Existen dos tipos de goletas: las estayes y las áuricas. Las primeras aparejan velas de estay entre los mástiles; mientras que las segundas emplean en esa posición velas áuricas (cangrejas y escandalosas). Todas ellas incorporan foques entre el primer mástil y el bauprés y velas áuricas por detrás del último palo. Los marineros se echaron las manos a la cabeza y bajaron las miradas de nuevo. ¿Iban a arrojar el cadáver del bebé al mar? ¿Y qué sería de la madre? Con aquel tono amarillento, estaba enferma también.
El viento soplaba y el velamen desplegado rugía.
-¡Está maldito! –exclamaron desde cubierta.

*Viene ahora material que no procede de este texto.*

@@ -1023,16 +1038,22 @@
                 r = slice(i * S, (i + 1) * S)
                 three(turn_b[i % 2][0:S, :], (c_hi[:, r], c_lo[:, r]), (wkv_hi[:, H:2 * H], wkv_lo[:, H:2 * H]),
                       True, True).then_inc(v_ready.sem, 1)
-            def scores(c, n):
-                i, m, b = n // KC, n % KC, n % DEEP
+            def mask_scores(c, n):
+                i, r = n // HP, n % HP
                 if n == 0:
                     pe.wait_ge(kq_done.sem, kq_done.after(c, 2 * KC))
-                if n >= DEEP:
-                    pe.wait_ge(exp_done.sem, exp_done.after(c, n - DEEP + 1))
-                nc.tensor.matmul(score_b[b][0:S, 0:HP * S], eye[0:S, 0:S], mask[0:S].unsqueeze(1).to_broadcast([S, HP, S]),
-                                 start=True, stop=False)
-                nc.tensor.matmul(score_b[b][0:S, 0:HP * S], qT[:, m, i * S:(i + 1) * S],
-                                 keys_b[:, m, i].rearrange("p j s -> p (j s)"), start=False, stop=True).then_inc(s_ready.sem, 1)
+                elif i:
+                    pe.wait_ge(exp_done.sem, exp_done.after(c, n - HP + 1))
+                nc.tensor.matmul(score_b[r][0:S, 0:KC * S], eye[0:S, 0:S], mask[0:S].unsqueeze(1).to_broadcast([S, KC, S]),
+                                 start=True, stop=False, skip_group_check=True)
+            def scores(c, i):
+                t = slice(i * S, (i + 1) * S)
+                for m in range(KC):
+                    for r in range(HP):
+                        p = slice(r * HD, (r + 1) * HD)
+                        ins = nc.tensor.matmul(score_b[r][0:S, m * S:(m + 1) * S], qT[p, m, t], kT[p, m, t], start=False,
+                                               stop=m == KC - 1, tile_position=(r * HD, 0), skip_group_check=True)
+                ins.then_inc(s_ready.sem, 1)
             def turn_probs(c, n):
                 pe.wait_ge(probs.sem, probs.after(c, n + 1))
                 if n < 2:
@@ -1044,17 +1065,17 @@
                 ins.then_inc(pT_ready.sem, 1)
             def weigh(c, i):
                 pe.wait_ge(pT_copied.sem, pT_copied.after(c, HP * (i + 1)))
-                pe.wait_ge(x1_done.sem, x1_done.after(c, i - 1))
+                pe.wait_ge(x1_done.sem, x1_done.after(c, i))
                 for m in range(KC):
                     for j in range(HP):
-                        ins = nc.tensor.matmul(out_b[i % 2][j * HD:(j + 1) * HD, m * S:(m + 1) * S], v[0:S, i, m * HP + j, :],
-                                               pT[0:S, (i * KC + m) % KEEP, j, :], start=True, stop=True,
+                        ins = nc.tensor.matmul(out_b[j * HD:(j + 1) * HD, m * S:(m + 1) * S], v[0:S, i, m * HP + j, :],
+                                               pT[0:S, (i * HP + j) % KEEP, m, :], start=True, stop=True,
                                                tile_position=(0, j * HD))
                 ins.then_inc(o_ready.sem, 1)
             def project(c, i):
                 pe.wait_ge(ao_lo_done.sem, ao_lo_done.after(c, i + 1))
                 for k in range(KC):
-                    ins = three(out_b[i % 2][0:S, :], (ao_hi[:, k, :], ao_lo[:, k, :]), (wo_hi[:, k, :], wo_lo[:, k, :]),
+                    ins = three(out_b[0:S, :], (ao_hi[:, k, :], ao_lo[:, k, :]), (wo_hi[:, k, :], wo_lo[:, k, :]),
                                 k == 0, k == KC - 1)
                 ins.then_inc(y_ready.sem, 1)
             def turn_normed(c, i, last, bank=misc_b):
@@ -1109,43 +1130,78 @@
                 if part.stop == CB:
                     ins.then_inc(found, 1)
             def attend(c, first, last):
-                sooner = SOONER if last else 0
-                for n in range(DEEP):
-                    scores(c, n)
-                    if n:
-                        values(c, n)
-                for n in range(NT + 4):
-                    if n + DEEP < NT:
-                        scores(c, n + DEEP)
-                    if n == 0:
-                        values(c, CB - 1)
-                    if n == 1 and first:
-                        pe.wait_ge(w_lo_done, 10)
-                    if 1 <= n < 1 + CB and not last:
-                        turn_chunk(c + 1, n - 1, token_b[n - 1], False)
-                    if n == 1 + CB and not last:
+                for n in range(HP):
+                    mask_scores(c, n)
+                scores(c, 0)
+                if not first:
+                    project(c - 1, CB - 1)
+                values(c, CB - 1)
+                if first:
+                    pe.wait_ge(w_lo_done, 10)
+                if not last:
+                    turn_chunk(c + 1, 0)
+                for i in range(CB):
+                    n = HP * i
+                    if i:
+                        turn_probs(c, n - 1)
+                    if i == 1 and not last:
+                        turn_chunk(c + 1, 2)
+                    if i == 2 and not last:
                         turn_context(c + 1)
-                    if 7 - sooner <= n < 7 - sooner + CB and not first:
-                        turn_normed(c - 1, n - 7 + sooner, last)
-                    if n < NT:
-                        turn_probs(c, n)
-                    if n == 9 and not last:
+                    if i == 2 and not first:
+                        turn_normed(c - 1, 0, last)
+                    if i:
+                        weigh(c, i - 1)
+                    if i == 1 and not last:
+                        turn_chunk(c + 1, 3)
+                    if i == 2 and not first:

Siempre la superstición, la maldita superstición, Fue la primera vez que se le vio fuera de su camarote, al menos de día. Wilson se levantó el sombrero un momento y sonrió a la tripulación.
-Quemadlo –sentenció antes de marcharse.
No entrará más bebé en mi barco el mío y no entrará en el Saint George más mujer que yo.
Los palos del Saint George medían 47 metros (de quilla a perilla) y la superficie vélica entre 1800 y 2300 metros cuadrados.
¿Por qué te la tuviste que llevar también a ella?
Ella aún vive, Edgar, ella aún vive. Abraza aún a su pequeño muerto entre sus brazos… aún ella te espera en su camarote, aún ella espera tus besos. Vamos, Edgar, ve con ella, ven conmigo.
Me miró desgraciada la sirena tallada en el mascarón de proa.